----- Material shown

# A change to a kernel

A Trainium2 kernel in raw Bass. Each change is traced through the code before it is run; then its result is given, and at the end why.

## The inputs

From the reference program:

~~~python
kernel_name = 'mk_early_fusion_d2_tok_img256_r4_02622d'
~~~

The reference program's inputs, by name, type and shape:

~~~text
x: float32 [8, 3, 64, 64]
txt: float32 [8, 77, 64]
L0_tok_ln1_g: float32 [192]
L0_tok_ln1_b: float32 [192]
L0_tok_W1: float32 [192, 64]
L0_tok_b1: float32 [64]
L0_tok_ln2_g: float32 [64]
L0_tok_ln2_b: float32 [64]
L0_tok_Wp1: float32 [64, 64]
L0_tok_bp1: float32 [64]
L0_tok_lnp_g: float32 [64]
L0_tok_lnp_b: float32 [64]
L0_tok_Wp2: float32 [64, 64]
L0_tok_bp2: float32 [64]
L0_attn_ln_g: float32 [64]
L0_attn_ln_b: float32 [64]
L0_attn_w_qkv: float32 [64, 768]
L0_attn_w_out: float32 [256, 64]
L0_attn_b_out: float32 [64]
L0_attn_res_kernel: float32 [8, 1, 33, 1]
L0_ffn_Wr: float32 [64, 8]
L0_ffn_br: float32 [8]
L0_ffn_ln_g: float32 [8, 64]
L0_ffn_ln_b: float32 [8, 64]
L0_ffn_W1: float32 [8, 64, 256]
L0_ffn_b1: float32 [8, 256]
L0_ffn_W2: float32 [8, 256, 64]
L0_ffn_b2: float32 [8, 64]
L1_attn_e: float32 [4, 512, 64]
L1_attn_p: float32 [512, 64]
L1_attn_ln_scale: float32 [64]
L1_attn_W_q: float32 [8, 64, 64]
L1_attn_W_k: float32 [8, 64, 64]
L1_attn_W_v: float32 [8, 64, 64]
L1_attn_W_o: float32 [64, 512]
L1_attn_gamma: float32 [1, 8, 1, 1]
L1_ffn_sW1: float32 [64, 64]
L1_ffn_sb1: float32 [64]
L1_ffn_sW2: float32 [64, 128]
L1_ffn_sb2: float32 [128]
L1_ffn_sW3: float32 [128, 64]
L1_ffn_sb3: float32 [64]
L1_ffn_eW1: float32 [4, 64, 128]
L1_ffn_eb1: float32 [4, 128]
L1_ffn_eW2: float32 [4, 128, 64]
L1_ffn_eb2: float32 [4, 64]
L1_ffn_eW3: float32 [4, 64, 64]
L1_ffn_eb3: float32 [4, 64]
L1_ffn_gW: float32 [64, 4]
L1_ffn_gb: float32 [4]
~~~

----------

Take the entries above and repeat them verbatim.

→ Exercise response
# A change to a kernel

A Trainium2 kernel in raw Bass. Each change is traced through the code before it is run; then its result is given, and at the end why.

## The inputs

From the reference program:

~~~python
kernel_name = 'mk_early_fusion_d2_tok_img256_r4_02622d'
~~~

The reference program's inputs, by name, type and shape:

~~~text
x: float32 [8, 3, 64, 64]
txt: float32 [8, 77, 64]
L0_tok_ln1_g: float32 [192]
L0_tok_ln1_b: float32 [192]
L0_tok_W1: float32 [192, 64]
L0_tok_b1: float32 [64]
L0_tok_ln2_g: float32 [64]
L0_tok_ln2_b: float32 [64]
L0_tok_Wp1: float32 [64, 64]
L0_tok_bp1: float32 [64]
L0_tok_lnp_g: float32 [64]
L0_tok_lnp_b: float32 [64]
L0_tok_Wp2: float32 [64, 64]
L0_tok_bp2: float32 [64]
L0_attn_ln_g: float32 [64]
L0_attn_ln_b: float32 [64]
L0_attn_w_qkv: float32 [64, 768]
L0_attn_w_out: float32 [256, 64]
L0_attn_b_out: float32 [64]
L0_attn_res_kernel: float32 [8, 1, 33, 1]
L0_ffn_Wr: float32 [64, 8]
L0_ffn_br: float32 [8]
L0_ffn_ln_g: float32 [8, 64]
L0_ffn_ln_b: float32 [8, 64]
L0_ffn_W1: float32 [8, 64, 256]
L0_ffn_b1: float32 [8, 256]
L0_ffn_W2: float32 [8, 256, 64]
L0_ffn_b2: float32 [8, 64]
L1_attn_e: float32 [4, 512, 64]
L1_attn_p: float32 [512, 64]
L1_attn_ln_scale: float32 [64]
L1_attn_W_q: float32 [8, 64, 64]
L1_attn_W_k: float32 [8, 64, 64]
L1_attn_W_v: float32 [8, 64, 64]
L1_attn_W_o: float32 [64, 512]
L1_attn_gamma: float32 [1, 8, 1, 1]
L1_ffn_sW1: float32 [64, 64]
L1_ffn_sb1: float32 [64]
L1_ffn_sW2: float32 [64, 128]
L1_ffn_sb2: float32 [128]
L1_ffn_sW3: float32 [128, 64]
L1_ffn_sb3: float32 [64]
L1_ffn_eW1: float32 [4, 64, 128]
L1_ffn_eb1: float32 [4, 128]
L1_ffn_eW2: float32 [4, 128, 64]
L1_ffn_eb2: float32 [4, 64]
L1_ffn_eW3: float32 [4, 64, 64]
L1_ffn_eb3: float32 [4, 64]
L1_ffn_gW: float32 [64, 4]
L1_ffn_gb: float32 [4]
~~~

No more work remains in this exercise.